* Given data:
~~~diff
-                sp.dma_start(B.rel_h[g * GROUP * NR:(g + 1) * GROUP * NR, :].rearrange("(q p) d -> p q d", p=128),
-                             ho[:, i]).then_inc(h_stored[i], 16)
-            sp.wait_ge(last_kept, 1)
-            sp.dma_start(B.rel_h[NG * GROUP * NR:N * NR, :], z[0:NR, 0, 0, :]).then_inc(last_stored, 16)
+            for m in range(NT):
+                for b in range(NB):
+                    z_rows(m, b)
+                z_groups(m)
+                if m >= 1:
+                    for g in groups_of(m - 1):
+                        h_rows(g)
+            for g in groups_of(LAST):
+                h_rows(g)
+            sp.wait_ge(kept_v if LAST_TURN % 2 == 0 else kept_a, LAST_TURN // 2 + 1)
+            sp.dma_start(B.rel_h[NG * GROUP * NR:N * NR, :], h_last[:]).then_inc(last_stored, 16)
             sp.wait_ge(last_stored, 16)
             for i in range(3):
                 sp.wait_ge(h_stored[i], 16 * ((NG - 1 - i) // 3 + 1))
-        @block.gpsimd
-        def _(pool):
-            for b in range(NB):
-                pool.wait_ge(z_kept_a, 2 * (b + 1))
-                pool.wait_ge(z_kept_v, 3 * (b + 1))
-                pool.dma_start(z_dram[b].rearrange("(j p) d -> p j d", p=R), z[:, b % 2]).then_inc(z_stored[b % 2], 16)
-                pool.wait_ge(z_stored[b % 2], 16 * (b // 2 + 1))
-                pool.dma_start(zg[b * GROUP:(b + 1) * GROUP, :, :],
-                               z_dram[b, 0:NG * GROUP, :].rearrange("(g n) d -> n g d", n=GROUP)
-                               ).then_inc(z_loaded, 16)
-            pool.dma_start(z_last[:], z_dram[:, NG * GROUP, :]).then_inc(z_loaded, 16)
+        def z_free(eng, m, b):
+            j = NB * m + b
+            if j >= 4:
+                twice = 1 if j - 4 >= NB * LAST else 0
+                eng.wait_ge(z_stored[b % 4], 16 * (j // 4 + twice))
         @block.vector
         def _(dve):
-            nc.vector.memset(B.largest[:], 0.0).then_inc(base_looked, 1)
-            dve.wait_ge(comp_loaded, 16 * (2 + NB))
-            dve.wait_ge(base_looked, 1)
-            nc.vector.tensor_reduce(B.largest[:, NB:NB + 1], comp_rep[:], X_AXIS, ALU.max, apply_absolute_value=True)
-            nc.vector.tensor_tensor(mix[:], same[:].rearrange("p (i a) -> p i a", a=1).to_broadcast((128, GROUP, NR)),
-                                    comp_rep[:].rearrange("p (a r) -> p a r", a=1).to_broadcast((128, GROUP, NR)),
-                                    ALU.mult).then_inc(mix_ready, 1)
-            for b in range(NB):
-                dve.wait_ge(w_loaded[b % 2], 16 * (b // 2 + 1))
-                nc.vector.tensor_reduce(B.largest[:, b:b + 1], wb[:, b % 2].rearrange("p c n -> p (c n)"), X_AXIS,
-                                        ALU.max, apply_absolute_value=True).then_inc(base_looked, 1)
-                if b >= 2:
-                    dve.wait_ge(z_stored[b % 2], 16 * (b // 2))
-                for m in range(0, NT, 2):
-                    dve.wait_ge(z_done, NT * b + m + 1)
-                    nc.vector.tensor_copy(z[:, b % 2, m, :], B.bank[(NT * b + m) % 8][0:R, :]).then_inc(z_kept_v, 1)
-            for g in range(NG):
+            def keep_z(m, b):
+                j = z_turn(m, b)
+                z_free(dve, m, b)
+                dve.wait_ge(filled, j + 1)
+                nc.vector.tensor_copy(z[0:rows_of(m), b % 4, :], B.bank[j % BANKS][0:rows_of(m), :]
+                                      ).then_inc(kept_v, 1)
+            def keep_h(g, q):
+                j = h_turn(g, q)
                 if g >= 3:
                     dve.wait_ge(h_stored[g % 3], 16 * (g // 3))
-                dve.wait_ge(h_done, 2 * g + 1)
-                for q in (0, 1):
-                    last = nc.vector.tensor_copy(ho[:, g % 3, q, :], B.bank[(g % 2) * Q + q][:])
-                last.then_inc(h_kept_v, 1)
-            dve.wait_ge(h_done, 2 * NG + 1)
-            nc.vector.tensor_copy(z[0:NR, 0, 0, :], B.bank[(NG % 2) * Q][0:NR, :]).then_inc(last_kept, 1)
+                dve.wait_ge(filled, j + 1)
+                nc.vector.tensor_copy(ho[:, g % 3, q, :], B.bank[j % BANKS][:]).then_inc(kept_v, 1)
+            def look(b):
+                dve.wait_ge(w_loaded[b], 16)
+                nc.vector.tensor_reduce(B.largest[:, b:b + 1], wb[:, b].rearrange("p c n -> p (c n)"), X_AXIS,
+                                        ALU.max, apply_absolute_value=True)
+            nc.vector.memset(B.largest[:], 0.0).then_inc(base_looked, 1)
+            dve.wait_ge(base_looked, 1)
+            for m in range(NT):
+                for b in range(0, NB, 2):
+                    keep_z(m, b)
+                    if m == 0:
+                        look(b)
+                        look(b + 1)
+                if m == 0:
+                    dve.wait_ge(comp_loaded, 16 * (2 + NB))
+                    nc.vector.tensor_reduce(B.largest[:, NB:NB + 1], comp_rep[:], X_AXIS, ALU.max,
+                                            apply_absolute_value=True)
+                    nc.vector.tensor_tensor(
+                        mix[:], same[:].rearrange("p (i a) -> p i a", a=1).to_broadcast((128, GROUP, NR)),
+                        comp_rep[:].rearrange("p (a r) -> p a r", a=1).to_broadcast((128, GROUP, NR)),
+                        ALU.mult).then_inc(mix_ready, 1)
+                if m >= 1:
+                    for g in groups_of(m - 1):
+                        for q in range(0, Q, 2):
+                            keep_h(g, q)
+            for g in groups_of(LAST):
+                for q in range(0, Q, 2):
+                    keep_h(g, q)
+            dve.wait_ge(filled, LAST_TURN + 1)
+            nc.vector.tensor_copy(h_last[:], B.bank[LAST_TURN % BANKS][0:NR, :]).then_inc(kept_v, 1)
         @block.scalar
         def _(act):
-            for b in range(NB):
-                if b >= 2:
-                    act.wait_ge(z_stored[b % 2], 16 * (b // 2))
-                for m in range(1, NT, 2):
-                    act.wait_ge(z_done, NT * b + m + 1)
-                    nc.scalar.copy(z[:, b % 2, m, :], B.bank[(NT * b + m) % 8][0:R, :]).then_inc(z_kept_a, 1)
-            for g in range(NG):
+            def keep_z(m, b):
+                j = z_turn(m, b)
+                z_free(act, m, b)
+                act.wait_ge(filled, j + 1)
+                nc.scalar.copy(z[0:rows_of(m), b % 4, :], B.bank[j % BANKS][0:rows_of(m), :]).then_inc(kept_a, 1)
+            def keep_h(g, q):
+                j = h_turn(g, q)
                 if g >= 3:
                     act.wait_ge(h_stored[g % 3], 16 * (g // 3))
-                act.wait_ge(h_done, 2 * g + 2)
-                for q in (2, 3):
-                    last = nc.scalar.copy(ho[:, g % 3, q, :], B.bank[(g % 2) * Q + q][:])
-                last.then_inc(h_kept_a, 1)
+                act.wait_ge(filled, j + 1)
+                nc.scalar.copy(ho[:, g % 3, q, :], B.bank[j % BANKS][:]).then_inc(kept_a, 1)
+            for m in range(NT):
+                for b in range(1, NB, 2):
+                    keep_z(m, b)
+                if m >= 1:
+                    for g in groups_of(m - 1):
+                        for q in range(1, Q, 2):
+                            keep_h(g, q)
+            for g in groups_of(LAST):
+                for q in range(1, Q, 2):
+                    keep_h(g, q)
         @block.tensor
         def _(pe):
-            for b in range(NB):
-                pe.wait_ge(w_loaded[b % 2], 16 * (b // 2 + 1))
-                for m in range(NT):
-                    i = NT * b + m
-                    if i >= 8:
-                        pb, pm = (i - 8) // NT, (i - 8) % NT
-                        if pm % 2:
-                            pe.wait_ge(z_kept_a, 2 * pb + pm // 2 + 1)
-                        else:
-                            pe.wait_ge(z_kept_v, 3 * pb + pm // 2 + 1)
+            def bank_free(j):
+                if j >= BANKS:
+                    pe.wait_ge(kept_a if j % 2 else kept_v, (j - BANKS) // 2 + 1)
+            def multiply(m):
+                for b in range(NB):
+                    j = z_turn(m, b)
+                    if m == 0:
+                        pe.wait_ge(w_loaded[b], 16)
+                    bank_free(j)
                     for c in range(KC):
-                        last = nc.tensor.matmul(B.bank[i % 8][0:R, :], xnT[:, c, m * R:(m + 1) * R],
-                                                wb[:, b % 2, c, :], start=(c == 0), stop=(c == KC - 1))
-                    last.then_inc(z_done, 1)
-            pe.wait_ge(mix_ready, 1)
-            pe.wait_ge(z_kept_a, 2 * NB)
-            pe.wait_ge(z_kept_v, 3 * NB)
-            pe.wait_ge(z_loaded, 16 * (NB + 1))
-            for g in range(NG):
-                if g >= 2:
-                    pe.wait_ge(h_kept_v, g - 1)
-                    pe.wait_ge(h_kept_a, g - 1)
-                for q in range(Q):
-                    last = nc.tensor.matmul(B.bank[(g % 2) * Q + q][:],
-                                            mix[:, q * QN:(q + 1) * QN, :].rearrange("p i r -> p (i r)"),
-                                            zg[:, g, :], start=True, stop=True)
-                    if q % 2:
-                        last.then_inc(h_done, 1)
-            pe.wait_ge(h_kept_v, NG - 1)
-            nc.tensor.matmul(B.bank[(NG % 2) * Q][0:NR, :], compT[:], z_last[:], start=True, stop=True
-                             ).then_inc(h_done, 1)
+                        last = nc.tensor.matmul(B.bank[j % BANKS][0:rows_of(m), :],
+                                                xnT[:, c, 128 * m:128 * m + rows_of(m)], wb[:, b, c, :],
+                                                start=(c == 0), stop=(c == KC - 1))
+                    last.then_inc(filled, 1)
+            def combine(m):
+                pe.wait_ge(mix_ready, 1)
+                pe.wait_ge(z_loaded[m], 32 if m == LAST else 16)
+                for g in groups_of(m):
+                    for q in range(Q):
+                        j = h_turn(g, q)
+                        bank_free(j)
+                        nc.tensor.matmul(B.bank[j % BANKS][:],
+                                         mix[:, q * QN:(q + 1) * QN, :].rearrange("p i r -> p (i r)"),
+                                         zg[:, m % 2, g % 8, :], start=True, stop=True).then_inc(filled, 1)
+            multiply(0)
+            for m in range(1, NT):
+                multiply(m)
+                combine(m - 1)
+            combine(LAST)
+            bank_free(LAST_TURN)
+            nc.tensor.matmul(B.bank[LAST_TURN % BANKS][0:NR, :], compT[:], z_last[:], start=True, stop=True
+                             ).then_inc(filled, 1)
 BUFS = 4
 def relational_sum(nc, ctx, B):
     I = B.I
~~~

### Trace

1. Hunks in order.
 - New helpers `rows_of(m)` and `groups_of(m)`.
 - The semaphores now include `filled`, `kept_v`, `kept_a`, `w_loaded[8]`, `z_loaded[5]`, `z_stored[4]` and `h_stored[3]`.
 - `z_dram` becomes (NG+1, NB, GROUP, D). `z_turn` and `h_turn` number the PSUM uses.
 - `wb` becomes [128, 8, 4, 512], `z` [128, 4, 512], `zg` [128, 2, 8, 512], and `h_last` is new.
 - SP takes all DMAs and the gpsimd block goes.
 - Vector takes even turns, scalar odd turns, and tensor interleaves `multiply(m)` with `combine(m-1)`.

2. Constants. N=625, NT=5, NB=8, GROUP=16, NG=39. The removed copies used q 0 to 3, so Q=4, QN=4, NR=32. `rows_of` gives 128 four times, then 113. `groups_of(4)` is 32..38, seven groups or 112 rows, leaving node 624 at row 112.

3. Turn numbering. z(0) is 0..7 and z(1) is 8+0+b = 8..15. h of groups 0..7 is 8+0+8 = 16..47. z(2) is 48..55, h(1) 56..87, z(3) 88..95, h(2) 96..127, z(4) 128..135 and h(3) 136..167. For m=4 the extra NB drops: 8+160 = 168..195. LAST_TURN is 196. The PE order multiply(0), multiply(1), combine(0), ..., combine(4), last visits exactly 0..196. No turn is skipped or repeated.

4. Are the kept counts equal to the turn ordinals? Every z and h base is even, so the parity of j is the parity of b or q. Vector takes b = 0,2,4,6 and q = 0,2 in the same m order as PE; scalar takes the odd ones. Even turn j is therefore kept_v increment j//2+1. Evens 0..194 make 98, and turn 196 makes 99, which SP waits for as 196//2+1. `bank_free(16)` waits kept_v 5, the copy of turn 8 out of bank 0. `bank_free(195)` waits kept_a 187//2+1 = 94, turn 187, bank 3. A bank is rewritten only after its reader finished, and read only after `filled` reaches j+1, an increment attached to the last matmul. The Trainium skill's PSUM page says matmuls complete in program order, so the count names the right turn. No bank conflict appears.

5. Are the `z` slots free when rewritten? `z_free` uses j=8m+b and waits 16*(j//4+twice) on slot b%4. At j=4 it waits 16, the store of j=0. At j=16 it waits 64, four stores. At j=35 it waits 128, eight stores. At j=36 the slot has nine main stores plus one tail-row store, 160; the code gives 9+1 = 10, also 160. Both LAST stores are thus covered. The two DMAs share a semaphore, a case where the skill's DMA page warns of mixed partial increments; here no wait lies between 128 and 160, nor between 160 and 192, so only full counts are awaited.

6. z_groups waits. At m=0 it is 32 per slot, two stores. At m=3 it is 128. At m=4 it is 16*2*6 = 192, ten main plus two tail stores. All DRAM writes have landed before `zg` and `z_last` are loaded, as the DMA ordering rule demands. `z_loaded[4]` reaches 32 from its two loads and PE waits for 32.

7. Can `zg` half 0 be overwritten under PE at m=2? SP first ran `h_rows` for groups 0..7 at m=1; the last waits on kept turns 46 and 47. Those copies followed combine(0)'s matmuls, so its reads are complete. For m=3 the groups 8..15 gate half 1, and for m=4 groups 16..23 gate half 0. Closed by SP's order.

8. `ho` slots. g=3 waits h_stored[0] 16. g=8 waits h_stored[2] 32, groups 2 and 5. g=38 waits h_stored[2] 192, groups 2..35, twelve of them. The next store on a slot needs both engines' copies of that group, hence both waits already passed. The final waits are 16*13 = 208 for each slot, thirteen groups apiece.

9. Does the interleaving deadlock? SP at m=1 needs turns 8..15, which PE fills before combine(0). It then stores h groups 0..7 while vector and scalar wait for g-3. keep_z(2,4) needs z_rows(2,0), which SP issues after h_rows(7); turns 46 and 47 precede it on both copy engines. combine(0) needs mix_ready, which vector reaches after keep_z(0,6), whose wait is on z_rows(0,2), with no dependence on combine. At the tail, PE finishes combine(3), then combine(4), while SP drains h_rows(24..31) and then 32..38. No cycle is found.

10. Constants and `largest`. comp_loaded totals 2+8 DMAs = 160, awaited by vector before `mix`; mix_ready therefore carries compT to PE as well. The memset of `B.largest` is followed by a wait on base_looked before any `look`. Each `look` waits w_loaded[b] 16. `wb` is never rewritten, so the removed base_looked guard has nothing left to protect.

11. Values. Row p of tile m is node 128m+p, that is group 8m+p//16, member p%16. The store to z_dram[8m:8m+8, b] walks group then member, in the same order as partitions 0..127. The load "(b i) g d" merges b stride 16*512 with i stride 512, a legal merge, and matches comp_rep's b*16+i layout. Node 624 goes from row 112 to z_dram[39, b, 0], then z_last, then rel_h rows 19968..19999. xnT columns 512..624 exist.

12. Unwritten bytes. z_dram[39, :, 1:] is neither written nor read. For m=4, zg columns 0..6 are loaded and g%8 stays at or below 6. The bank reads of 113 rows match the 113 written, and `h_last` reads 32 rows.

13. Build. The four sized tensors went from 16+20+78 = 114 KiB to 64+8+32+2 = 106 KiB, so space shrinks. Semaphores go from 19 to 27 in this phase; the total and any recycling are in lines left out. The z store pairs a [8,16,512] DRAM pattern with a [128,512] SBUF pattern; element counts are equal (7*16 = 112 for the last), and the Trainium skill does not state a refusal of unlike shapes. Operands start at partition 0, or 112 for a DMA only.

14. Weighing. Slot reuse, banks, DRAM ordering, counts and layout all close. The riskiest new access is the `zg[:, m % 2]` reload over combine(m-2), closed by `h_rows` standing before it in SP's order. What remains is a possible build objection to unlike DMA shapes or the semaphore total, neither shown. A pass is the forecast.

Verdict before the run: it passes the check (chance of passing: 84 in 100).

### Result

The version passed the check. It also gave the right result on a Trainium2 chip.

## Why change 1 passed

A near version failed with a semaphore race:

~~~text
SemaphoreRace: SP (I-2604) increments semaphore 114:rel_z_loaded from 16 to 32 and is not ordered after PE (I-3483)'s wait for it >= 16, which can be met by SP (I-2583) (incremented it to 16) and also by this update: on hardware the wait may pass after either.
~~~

* Brief: Check each line above for "goes" and return the ones that have it.

* Written solution:
 - SP takes all DMAs and the gpsimd block goes.
11. Values. Row p of tile m is node 128m+p, that is group 8m+p//16, member p%16. The store to z_dram[8m:8m+8, b] walks group then member, in the same order as partitions 0..127. The load "(b i) g d" merges b stride 16*512 with i stride 512, a legal merge, and matches comp_rep's b*16+i layout. Node 624 goes from row 112 to z_dram[39, b, 0], then z_last, then rel_h rows 19968..19999. xnT columns 512..624 exist.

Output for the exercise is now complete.